The spread and compression of the helix reflect the actual factor structure — a balanced semiprime like 110000479000513 (= 10000019 × 11000027, bit_gap=0) produces a tight symmetric pattern; a lopsided one like 1300039 produces a wide expanding cone.

--json output:

{
  "command": "classify",
  "n": 1300039,
  "classification": "semiprime",
  "factors": {"13": 1, "100003": 1},
  "factorization": "13 * 100003",
  "method": "trial",
  "complete": true,
  "structure": "semiprime | lopsided | mod4_1x3",
  "residue": {
    "semiprime_mod4_pair": "1x3",
    "semiprime_mod4_note": "mixed 1 mod 4 and 3 mod 4 factor families",
    "factor_families_mod4": ["pythagorean", "gaussian"]
  }
}

`factor` — full factoring pipeline

primehelix factor 2147483646
primehelix factor 2147483646 --verbose    # show pipeline steps
primehelix factor 2147483646 --json
primehelix factor 2147483646 --json --verbose

Pipeline: trial division → Pollard p−1 → Williams p+1 → Pollard Rho (Brent) → Lenstra ECM → Quadratic Sieve

Output:

  n              │ 2147483646
  factorization  │ 2 × 3^2 × 7 × 11 × 31 × 151 × 331
  method         │ rho
  complete       │ yes

Pipeline steps (--verbose):
  · trial: 2  · trial: 3  · trial: 3  · trial: 7
  · trial: 11  · trial: 31  · rho: 151

Primality testing uses Baillie–PSW (Miller–Rabin base-2 + strong Lucas PRP) — deterministic for all 64-bit integers. Prime cofactors are always proven before the factorization is marked complete.

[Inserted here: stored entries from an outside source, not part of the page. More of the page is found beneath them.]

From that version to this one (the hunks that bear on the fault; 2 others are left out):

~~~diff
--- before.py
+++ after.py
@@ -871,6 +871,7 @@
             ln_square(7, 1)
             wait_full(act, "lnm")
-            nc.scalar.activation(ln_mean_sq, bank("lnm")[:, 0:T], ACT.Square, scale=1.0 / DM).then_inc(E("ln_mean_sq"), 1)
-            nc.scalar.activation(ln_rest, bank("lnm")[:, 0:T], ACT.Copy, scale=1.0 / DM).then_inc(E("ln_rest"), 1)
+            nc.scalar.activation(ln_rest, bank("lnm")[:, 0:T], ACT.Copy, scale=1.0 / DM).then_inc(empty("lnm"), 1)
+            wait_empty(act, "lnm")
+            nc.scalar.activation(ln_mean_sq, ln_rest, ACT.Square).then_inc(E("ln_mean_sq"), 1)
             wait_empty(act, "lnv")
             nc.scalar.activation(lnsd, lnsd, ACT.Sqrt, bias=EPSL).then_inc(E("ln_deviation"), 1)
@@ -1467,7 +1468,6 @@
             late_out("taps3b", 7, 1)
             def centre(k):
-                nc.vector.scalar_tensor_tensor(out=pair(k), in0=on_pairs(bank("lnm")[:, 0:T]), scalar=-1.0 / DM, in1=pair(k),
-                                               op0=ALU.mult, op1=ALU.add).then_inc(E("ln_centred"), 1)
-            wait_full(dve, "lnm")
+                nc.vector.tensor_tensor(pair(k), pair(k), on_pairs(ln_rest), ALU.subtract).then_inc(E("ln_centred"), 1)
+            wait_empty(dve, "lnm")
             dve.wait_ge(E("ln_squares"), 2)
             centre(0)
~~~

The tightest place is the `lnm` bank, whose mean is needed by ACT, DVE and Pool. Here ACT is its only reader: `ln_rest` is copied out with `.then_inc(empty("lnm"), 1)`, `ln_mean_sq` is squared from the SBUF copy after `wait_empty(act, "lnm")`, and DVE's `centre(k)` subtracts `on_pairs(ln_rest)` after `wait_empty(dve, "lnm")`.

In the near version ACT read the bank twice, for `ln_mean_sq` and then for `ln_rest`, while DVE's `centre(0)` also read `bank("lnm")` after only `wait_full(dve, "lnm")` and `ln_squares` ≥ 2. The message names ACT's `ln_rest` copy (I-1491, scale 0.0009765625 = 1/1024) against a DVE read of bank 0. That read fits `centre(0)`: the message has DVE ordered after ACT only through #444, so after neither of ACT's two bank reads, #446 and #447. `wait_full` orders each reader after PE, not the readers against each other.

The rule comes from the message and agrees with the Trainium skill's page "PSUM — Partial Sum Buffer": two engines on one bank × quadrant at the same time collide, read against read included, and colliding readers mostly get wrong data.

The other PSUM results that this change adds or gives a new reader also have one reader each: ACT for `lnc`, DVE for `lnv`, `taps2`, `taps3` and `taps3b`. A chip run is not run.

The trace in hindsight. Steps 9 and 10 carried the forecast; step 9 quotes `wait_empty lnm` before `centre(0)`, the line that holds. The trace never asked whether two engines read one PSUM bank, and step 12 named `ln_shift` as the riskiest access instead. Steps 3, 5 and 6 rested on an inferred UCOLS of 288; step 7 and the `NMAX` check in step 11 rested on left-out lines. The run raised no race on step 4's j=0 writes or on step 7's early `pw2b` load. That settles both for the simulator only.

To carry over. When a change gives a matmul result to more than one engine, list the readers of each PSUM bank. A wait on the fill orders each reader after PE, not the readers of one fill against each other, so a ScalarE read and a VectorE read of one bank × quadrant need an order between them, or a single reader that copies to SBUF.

`structure-scan` — count structure labels across a range

primehelix structure-scan --start 1 --stop 1000000
primehelix structure-scan --start 1 --stop 1000000 --only-classification semiprime
primehelix structure-scan --start 1 --stop 1000000 --json

Scans every integer in [start, stop), assigns a structure label, and returns counts with a histogram. Progress is shown on stderr for ranges over 10,000 numbers.

Output (abridged):

              structure summary
 ┌────────────────────────────────┬────────┬────────┬──────────────────────┐
 │ structure                      │  count │percent │ histogram            │
 ├────────────────────────────────┼────────┼────────┼──────────────────────┤
 │ composite                      │ 531820 │ 53.18% │ ██████████████████████│
 │ prime | gaussian               │  87432 │  8.74% │ ████████             │
 │ prime | pythagorean            │  80251 │  8.03% │ ███████              │
 │ semiprime | moderate | mod4_1x3│  93114 │  9.31% │ ████████             │
 │ semiprime | lopsided | mod4_1x3│  ...   │  ...   │ ...                  │
 └────────────────────────────────┴────────┴────────┴──────────────────────┘

`compare-ranges` — diff structure distributions between two ranges

primehelix compare-ranges \
  --a-start 1 --a-stop 50000 \
  --b-start 50000 --b-stop 100000 \
  --top-delta 6

Shows which structure types grew or shrank most between two ranges, with counts, percentages, delta, and ratio.

Output:

             range comparison | top delta 6
 ┌─────────────────────────────────┬───────┬───────┬───────┬───────┬───────┬───────┐
 │ structure                       │ [1,50k│  [1,  │[50k,  │ [50k, │ delta │ ratio │
 │                                 │ count │  50k% │100k)  │100k)% │       │       │
 ├─────────────────────────────────┼───────┼───────┼───────┼───────┼───────┼───────┤
 │ composite                       │ 32755 │ 65.5% │ 34273 │ 68.5% │ +3.0% │ 1.05x │
 │ semiprime | moderate | mod4_1x3 │  2203 │  4.4% │  1711 │  3.4% │ -0.9% │ 0.78x │
 │ prime | gaussian                │  2583 │  5.2% │  2225 │  4.5% │ -0.7% │ 0.86x │
 │ semiprime | lopsided | mod4_1x3 │  2376 │  4.8% │  2684 │  5.4% │ +0.6% │ 1.13x │
 └─────────────────────────────────┴───────┴───────┴───────┴───────┴───────┴───────┘

Use --only-classification semiprime to isolate one class. Use --json to pipe results downstream.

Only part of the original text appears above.